- EXERCISE
Reproduce the entries shown below only from the line with "## Change 3, on top of change 1" down to the line with "w = again.get(j)", keeping both end lines and copying each one exactly.
[[ DATA FOR THE TASK, beginning ]]
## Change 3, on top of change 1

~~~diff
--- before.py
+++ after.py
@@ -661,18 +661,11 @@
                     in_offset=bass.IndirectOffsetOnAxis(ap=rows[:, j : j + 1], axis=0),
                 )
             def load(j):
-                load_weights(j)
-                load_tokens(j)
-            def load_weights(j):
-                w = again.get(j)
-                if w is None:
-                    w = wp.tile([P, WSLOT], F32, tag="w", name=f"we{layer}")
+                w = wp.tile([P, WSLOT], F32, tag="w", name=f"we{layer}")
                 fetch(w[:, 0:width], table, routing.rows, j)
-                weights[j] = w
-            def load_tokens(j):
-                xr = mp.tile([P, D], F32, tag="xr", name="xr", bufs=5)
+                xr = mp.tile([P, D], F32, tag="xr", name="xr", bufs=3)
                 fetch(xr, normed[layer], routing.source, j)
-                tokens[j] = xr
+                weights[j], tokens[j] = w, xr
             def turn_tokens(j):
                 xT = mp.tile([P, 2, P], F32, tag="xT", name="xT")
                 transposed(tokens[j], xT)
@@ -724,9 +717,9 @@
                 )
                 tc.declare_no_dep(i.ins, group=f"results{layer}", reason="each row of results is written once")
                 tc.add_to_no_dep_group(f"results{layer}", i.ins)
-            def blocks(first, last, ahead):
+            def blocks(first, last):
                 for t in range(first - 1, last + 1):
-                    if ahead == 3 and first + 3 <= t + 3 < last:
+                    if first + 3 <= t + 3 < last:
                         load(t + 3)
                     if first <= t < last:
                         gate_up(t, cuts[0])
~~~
[[ DATA FOR THE TASK, end ]]
[[ DATA FOR THE TASK, beginning ]]
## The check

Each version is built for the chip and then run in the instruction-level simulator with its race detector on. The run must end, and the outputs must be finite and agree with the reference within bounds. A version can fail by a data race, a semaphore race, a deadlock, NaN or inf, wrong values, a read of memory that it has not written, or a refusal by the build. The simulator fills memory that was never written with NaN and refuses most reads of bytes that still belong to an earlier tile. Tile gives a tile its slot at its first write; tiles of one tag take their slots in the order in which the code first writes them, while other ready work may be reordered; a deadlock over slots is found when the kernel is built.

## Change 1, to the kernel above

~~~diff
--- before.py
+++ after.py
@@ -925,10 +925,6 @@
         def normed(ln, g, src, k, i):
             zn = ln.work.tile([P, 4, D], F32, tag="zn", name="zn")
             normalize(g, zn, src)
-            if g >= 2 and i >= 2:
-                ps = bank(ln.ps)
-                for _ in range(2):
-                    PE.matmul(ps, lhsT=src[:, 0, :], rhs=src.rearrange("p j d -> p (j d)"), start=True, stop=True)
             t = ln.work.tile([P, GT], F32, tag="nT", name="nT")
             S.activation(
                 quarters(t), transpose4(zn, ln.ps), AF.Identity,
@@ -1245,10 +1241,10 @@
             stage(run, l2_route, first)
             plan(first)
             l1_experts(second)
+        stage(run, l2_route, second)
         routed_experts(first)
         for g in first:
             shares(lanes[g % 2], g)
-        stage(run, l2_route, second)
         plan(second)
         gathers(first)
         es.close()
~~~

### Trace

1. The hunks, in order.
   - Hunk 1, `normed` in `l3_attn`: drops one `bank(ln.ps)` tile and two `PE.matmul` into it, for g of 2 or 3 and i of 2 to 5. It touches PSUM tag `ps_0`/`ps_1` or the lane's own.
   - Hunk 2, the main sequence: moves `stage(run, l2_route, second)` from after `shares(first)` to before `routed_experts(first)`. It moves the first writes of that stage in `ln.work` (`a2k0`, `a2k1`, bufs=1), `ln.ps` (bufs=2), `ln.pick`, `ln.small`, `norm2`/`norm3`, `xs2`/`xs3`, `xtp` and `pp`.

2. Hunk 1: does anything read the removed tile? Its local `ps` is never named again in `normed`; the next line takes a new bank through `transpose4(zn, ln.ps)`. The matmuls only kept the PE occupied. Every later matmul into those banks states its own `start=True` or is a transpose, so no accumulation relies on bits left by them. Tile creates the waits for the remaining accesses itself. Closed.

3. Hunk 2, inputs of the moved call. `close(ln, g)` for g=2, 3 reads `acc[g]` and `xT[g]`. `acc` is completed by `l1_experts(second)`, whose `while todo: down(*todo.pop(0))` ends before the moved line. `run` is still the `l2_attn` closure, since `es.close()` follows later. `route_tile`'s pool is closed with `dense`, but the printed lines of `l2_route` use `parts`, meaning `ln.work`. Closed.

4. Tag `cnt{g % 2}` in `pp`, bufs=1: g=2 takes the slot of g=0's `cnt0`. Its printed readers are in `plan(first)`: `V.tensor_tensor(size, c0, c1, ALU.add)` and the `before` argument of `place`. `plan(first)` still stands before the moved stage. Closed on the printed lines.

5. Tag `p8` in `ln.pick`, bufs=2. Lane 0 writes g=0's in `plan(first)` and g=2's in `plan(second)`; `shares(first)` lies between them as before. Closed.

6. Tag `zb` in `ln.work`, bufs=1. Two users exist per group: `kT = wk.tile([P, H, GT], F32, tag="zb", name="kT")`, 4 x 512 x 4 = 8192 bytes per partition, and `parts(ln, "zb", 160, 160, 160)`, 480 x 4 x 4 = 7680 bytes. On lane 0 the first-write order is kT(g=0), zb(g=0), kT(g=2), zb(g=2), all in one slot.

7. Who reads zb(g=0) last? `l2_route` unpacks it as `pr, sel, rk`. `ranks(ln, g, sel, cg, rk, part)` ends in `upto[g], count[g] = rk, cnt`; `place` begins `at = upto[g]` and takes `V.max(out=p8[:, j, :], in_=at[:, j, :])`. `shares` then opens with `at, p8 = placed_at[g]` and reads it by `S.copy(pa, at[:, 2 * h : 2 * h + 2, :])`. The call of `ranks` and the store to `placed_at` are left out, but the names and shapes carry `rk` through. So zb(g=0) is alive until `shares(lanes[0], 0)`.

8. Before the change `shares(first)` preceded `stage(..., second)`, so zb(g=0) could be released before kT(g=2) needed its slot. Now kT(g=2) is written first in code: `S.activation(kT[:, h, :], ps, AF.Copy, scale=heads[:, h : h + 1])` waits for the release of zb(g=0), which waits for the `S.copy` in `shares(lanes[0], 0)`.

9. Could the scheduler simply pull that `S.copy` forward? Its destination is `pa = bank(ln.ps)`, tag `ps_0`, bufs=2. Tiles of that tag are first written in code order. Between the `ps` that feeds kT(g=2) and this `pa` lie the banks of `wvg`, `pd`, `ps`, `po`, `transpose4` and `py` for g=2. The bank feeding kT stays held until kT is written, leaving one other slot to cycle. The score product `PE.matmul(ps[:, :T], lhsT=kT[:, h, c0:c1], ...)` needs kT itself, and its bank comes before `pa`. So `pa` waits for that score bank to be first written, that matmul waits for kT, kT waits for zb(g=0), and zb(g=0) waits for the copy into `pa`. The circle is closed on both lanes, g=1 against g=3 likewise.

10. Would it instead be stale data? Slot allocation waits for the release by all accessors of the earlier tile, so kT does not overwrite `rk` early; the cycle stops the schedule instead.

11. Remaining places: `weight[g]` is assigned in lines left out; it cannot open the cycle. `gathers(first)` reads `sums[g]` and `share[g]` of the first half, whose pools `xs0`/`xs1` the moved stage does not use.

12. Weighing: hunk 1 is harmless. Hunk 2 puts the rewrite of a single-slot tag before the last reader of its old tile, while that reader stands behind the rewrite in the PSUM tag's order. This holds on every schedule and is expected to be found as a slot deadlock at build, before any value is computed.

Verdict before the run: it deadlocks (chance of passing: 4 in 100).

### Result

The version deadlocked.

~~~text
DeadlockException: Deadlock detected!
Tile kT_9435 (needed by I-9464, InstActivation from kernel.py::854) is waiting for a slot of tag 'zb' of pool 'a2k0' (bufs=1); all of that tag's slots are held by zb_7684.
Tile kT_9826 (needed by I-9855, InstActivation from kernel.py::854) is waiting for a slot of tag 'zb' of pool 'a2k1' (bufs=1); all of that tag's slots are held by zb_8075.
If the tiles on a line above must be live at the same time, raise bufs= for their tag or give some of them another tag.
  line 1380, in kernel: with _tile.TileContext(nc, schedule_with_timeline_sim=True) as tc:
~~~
[[ DATA FOR THE TASK, end ]]
- EXERCISE ANSWER
## Change 3, on top of change 1

~~~diff
--- before.py
+++ after.py
@@ -661,18 +661,11 @@
                     in_offset=bass.IndirectOffsetOnAxis(ap=rows[:, j : j + 1], axis=0),
                 )
             def load(j):
-                load_weights(j)
-                load_tokens(j)
-            def load_weights(j):
-                w = again.get(j)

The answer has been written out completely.